First, let’s explain the concept of task. Task can be considered as a stack, which can be placed into multiple activities. For example, when an application is started, Android creates a Task and then starts the entry Activity of the application. Then other activities are called on its interface only in this task. So what should you do if you share an Activity among multiple tasks? For example, if you open a tour guide service application, there is an Activity in it that opens GOOGLE Maps. When you press the home button to return to the main menu and start the GOOGLE Maps application again, the map just now is displayed. It's actually the same Activity, which actually introduces singleInstance. The singleInstance mode is to put the Activity into a stack separately, so that there is only this Activity in the stack, and the intents of different applications are received and displayed by this Activity, thus achieving sharing. Of course, the premise is that these applications have not been destroyed, so the HOME key was pressed just now. If the return key is pressed, it will be invalid.

7. Activity jump

Activity jump, no result returned

This is the simplest way to jump to Activity. To start another Activity from one Activity, directly startActivity(new Intent(current Activity.this, next Activity.class)).
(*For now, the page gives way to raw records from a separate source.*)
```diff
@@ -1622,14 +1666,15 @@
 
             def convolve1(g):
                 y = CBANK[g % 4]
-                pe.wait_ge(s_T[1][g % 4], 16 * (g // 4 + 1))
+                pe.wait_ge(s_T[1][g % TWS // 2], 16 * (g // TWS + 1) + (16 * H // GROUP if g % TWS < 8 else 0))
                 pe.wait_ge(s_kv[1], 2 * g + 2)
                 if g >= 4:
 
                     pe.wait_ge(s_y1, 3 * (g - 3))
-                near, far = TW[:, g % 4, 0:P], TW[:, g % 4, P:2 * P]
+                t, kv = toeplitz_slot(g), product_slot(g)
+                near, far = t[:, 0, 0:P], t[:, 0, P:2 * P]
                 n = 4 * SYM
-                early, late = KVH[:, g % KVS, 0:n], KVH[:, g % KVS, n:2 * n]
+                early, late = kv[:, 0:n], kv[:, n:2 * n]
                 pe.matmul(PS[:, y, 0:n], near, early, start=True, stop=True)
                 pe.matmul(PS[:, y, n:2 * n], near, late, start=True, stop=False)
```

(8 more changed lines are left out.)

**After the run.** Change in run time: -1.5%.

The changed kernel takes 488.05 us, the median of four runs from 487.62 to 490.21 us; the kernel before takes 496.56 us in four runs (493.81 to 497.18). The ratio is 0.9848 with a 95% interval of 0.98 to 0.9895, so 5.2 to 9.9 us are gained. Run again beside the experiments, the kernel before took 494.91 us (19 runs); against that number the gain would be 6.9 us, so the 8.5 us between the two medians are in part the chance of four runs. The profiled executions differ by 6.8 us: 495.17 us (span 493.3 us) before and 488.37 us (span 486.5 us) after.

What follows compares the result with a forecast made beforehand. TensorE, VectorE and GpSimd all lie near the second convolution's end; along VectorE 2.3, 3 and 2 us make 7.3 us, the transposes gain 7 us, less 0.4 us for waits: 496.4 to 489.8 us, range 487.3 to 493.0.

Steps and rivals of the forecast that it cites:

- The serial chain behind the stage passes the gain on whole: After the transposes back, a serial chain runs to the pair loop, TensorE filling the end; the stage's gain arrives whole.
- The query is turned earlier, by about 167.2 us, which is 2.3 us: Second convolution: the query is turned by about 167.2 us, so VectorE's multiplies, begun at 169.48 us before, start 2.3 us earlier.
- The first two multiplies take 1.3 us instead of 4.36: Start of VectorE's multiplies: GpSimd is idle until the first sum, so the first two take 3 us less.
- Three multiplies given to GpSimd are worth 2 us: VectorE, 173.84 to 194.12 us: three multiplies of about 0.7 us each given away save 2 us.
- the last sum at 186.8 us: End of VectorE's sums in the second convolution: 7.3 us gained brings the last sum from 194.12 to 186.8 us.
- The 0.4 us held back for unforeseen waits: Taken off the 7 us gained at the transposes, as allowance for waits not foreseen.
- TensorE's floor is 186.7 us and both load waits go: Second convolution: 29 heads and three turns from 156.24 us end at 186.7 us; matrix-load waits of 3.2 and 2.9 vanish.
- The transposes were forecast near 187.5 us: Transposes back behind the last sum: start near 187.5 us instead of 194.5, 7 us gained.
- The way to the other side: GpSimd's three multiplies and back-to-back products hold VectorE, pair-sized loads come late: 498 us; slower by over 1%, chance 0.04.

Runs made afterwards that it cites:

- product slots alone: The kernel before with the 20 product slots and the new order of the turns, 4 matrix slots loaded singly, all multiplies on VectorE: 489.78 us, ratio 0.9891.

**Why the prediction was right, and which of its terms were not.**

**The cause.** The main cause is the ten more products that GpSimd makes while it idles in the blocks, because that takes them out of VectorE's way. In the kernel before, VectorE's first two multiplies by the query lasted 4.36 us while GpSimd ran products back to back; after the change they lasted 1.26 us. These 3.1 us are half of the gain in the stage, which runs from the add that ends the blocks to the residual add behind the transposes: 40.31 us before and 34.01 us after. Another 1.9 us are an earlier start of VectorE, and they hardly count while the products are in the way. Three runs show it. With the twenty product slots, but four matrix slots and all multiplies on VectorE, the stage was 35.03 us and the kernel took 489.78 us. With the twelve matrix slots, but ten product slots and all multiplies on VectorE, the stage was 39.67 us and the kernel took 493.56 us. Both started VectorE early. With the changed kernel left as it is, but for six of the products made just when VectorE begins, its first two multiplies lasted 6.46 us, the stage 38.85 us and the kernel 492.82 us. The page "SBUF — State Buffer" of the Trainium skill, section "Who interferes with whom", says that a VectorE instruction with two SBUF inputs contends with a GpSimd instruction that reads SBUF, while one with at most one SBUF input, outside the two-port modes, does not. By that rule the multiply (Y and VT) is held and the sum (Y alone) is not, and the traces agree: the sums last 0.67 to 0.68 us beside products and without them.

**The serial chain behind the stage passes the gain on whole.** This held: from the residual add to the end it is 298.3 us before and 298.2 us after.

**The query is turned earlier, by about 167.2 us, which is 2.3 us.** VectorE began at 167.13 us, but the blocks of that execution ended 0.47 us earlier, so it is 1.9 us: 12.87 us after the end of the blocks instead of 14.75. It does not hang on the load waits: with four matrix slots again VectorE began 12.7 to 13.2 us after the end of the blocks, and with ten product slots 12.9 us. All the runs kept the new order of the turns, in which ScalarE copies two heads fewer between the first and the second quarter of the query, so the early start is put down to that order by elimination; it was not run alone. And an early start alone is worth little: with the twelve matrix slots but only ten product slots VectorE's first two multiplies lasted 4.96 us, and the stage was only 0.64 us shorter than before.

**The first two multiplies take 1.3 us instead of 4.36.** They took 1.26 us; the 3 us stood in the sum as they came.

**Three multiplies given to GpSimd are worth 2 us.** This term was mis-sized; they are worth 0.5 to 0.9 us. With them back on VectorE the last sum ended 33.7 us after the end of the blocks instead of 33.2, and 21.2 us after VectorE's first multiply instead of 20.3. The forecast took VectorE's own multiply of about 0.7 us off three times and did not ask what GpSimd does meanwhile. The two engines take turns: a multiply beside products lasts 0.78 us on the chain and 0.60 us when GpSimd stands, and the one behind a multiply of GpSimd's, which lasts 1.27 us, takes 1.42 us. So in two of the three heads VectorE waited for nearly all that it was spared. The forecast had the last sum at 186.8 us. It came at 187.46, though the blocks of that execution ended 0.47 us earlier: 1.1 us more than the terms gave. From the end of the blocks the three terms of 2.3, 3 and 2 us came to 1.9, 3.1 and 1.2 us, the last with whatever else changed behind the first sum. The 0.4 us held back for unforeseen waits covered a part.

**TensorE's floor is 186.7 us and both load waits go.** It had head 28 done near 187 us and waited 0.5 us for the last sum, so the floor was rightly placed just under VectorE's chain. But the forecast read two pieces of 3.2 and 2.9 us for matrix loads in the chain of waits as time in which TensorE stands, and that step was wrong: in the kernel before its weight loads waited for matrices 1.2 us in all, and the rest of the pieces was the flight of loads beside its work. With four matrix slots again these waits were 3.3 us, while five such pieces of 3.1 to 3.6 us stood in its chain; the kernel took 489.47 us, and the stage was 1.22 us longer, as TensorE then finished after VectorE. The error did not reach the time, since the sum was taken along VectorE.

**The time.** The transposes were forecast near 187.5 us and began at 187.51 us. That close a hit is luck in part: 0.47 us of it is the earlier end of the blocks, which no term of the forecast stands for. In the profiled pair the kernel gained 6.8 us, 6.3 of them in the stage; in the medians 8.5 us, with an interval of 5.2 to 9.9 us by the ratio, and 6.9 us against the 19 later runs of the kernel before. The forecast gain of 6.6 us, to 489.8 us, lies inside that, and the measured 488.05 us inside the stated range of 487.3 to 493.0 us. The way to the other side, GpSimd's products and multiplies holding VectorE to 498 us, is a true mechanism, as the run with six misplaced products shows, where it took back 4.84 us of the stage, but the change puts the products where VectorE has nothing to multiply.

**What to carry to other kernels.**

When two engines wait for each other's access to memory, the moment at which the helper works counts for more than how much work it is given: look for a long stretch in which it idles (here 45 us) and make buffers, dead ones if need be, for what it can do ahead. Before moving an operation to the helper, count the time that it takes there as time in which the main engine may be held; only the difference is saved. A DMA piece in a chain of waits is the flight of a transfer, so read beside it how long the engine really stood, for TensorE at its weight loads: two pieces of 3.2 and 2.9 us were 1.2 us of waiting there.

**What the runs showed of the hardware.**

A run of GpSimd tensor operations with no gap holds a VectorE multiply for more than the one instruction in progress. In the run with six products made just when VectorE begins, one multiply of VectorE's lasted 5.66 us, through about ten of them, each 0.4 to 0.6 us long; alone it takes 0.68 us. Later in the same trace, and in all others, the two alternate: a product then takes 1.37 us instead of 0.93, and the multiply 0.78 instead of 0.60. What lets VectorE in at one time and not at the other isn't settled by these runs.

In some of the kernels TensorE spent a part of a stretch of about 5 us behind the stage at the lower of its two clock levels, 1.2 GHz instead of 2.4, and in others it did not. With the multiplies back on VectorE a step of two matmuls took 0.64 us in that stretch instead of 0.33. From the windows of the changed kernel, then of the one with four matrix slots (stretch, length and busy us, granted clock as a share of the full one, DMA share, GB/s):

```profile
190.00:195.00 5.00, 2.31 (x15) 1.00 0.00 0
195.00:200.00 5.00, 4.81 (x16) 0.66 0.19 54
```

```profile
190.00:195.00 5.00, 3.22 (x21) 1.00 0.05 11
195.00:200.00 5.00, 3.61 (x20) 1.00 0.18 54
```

Activity jumps and returns data/results

If you need to return data or results, use startActivityForResult (Intent intent, int requestCode). The value of requestCode is customized and is used to identify the target Activity of the jump. All the jump target Activity has to do is return data/results. setResult(int resultCode) only returns results without data, or setResult(int resultCode, Intent data) returns both! The processing function that receives the returned data/result is onActivityResult(int requestCode, int resultCode, Intent data). The requestCode here is the requestCode of startActivityForResult, the resultCode is the resultCode in setResult, and the returned data is in data.

  ** Note that after setResult, you must call finish() to destroy the current Activity. Otherwise, you cannot return to the original Activity, and you cannot execute the onActivityResult function of the original Activity and see that the current Activity does not respond.